(How to complete this task) Return the data below exactly, but only from the line containing "a host permutation." through the line containing "2. Warm matmuls.", with both of those lines included.

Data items
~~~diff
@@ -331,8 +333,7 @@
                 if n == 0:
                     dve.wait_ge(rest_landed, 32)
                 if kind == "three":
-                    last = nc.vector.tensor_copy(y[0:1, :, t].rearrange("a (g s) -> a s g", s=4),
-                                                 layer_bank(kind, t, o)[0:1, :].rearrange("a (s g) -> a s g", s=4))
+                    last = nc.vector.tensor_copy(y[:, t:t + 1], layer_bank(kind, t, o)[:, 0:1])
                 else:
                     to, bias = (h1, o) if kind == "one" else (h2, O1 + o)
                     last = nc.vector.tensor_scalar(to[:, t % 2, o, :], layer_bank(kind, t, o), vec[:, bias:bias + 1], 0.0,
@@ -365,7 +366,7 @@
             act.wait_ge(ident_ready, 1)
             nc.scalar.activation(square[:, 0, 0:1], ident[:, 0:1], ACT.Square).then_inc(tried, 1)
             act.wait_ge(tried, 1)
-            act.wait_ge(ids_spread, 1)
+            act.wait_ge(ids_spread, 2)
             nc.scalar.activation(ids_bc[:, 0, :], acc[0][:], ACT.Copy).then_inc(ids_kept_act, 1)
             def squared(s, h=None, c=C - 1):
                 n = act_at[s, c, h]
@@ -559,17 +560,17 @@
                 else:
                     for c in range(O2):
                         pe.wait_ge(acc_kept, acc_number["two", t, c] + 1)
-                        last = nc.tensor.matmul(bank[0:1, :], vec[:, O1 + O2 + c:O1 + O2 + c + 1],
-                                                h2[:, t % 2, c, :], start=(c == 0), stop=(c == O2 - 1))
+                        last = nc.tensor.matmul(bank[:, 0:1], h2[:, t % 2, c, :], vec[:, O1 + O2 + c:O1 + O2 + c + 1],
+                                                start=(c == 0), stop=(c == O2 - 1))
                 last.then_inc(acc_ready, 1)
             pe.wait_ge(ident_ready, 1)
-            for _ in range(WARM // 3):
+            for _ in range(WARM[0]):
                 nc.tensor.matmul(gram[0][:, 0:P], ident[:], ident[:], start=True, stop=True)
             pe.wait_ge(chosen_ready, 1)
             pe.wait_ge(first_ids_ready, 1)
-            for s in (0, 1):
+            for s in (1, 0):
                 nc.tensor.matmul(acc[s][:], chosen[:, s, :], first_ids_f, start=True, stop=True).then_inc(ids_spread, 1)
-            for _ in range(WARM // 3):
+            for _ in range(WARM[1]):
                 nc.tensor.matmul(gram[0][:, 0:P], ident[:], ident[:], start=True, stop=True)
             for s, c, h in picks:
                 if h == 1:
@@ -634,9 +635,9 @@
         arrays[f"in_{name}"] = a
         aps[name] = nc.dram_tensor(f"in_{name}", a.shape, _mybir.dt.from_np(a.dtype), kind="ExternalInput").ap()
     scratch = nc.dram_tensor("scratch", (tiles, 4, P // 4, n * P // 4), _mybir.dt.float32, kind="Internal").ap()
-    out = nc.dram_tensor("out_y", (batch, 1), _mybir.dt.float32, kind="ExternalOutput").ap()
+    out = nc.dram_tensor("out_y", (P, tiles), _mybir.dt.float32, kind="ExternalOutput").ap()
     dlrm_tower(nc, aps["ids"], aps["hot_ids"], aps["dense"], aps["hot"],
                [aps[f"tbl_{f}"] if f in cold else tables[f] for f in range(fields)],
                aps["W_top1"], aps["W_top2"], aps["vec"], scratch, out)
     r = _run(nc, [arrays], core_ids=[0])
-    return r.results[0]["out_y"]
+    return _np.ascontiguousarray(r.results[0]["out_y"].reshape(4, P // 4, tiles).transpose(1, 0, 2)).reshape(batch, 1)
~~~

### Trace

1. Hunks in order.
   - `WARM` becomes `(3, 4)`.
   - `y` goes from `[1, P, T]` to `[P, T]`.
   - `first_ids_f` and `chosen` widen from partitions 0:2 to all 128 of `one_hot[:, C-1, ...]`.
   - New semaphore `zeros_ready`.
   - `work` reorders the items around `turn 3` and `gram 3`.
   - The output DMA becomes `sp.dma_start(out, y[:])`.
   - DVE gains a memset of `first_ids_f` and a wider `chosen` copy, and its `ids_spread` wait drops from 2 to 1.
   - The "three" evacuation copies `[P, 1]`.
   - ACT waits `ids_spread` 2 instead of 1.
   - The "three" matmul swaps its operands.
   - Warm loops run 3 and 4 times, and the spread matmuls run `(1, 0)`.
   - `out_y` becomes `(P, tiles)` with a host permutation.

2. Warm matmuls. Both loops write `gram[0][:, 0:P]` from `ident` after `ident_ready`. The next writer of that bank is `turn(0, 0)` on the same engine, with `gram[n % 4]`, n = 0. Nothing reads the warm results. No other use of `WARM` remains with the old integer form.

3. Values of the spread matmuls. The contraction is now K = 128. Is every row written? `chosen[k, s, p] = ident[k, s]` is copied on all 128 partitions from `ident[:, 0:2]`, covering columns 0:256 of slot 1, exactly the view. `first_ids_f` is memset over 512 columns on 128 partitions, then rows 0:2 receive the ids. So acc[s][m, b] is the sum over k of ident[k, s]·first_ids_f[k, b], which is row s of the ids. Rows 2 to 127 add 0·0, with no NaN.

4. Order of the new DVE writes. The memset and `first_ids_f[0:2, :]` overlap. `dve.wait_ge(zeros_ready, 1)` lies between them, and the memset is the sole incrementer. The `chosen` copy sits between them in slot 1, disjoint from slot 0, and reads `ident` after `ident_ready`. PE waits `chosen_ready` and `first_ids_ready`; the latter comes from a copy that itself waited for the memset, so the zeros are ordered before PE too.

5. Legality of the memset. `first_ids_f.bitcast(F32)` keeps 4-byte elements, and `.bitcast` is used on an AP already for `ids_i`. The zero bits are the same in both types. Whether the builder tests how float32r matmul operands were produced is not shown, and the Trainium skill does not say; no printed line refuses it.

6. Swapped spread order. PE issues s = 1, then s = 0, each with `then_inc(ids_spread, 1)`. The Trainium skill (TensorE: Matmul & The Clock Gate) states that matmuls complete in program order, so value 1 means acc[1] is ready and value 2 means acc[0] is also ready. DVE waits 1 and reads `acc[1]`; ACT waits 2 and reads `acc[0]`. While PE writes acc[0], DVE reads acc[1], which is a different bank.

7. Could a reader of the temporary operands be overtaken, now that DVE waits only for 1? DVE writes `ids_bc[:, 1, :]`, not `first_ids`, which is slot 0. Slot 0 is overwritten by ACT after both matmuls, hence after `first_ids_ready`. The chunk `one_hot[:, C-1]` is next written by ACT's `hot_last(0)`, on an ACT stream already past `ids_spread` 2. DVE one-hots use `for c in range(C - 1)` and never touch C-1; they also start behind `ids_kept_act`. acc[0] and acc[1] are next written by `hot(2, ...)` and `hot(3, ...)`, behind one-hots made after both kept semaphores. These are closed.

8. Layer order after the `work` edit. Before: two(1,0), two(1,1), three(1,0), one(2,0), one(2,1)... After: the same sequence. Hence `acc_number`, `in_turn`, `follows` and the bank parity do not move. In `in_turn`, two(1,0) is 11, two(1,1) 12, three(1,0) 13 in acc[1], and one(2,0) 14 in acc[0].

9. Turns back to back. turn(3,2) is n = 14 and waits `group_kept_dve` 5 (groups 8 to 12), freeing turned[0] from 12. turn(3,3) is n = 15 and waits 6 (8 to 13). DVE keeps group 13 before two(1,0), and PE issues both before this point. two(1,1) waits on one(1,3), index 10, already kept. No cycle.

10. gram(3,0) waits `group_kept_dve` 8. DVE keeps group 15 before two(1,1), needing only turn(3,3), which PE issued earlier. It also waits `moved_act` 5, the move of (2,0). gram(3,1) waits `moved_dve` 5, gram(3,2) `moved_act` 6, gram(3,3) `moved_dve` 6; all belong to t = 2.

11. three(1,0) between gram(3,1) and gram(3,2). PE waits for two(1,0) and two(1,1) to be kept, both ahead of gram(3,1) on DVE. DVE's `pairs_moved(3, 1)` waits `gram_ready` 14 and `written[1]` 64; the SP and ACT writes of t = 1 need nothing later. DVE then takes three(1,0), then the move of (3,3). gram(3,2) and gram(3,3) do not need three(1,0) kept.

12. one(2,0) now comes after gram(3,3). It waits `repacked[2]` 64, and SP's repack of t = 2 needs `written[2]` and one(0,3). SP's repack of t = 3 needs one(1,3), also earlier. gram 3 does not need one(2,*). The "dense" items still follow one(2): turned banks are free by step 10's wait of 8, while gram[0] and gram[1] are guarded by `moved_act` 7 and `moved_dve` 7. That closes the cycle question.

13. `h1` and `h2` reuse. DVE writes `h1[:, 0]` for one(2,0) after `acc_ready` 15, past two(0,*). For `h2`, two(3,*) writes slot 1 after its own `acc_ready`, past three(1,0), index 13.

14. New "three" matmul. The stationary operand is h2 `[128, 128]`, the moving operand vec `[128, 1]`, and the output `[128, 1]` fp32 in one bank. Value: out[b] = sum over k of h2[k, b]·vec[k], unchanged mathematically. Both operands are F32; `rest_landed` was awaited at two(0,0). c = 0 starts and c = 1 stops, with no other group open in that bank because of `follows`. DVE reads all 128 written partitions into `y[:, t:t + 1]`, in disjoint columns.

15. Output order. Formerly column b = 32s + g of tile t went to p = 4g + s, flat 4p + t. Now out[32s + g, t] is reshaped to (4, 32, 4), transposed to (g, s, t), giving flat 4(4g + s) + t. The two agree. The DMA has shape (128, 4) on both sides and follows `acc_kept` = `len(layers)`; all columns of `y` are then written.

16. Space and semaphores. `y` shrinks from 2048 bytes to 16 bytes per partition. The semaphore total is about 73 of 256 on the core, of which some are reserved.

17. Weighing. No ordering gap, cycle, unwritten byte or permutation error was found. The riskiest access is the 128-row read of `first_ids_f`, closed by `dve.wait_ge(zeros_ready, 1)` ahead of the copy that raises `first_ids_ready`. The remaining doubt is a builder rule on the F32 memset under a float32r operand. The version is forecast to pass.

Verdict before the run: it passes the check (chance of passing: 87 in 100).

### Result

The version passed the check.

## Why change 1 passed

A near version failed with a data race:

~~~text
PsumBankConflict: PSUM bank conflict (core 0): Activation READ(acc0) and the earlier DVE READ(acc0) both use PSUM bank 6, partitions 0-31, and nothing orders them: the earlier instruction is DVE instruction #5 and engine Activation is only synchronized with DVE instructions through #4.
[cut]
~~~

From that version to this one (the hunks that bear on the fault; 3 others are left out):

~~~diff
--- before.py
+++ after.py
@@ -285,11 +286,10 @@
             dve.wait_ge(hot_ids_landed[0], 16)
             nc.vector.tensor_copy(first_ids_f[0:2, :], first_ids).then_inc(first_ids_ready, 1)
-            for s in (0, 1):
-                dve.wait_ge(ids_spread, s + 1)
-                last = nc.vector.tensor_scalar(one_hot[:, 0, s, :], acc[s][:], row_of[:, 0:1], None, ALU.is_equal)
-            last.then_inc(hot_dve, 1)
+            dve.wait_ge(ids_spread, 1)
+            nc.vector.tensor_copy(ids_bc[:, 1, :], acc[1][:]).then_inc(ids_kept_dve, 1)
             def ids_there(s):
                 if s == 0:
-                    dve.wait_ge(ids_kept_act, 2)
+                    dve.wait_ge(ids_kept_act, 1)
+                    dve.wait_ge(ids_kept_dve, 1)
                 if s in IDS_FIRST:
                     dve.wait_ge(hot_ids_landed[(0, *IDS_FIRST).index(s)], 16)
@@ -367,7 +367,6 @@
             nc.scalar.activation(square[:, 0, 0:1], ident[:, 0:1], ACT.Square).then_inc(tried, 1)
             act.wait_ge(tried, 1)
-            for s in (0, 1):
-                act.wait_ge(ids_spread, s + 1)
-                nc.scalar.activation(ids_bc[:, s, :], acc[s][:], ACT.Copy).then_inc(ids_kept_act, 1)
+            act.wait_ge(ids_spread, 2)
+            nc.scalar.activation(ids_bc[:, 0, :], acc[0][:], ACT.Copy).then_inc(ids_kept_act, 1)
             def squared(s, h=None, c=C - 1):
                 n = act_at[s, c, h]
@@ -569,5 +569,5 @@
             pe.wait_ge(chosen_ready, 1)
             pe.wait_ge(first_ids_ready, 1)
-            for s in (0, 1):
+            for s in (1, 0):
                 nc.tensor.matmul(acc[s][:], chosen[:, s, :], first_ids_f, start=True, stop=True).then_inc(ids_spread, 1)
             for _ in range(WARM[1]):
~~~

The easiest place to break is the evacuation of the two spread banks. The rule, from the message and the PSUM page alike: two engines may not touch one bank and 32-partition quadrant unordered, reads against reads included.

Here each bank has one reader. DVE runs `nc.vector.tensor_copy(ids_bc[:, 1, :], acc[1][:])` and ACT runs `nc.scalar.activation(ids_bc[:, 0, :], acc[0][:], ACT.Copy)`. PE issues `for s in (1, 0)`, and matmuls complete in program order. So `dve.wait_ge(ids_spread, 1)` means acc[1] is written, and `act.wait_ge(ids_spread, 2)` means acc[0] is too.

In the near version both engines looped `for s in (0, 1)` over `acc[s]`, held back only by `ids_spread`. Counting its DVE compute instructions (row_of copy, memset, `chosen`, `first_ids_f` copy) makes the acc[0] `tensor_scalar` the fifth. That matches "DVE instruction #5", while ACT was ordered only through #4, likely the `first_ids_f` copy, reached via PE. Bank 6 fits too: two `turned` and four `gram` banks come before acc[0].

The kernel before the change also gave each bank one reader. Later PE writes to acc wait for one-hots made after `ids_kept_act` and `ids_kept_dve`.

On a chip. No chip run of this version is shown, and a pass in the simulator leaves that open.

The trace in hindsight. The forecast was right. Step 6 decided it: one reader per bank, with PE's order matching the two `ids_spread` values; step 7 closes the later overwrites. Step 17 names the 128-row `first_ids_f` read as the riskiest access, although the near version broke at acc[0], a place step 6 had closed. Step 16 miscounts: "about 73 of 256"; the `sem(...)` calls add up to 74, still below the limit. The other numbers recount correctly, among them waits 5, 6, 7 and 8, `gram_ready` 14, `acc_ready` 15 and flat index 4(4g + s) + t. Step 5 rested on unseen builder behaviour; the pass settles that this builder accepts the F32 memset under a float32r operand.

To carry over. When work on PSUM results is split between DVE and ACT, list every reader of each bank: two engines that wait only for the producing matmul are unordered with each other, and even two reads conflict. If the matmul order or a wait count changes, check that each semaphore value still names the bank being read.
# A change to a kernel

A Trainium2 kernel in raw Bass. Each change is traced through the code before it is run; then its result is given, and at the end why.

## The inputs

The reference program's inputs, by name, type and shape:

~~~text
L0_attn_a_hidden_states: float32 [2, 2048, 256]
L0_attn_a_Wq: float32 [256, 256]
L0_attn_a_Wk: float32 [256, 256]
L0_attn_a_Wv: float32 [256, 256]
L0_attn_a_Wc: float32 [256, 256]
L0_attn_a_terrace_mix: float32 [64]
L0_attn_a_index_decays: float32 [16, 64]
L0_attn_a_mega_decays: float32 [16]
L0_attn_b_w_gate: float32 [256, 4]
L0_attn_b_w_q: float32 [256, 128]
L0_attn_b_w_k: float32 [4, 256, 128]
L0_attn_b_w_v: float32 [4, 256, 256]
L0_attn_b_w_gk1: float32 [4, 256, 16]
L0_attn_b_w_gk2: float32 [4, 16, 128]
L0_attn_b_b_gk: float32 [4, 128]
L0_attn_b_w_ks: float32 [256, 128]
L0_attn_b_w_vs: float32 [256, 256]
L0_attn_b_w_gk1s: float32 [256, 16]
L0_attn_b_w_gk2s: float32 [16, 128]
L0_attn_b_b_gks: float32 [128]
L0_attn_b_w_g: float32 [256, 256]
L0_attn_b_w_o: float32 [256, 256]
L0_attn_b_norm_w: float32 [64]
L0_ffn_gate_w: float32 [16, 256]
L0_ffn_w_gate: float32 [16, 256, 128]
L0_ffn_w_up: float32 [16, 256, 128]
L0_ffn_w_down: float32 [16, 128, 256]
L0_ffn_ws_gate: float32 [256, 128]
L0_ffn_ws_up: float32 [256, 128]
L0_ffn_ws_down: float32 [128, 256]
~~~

(Answer to this task)
   - `out_y` becomes `(P, tiles)` with a host permutation.

2. Warm matmuls. Both loops write `gram[0][:, 0:P]` from `ident` after `ident_ready`. The next writer of that bank is `turn(0, 0)` on the same engine, with `gram[n % 4]`, n = 0. Nothing reads the warm results. No other use of `WARM` remains with the old integer form.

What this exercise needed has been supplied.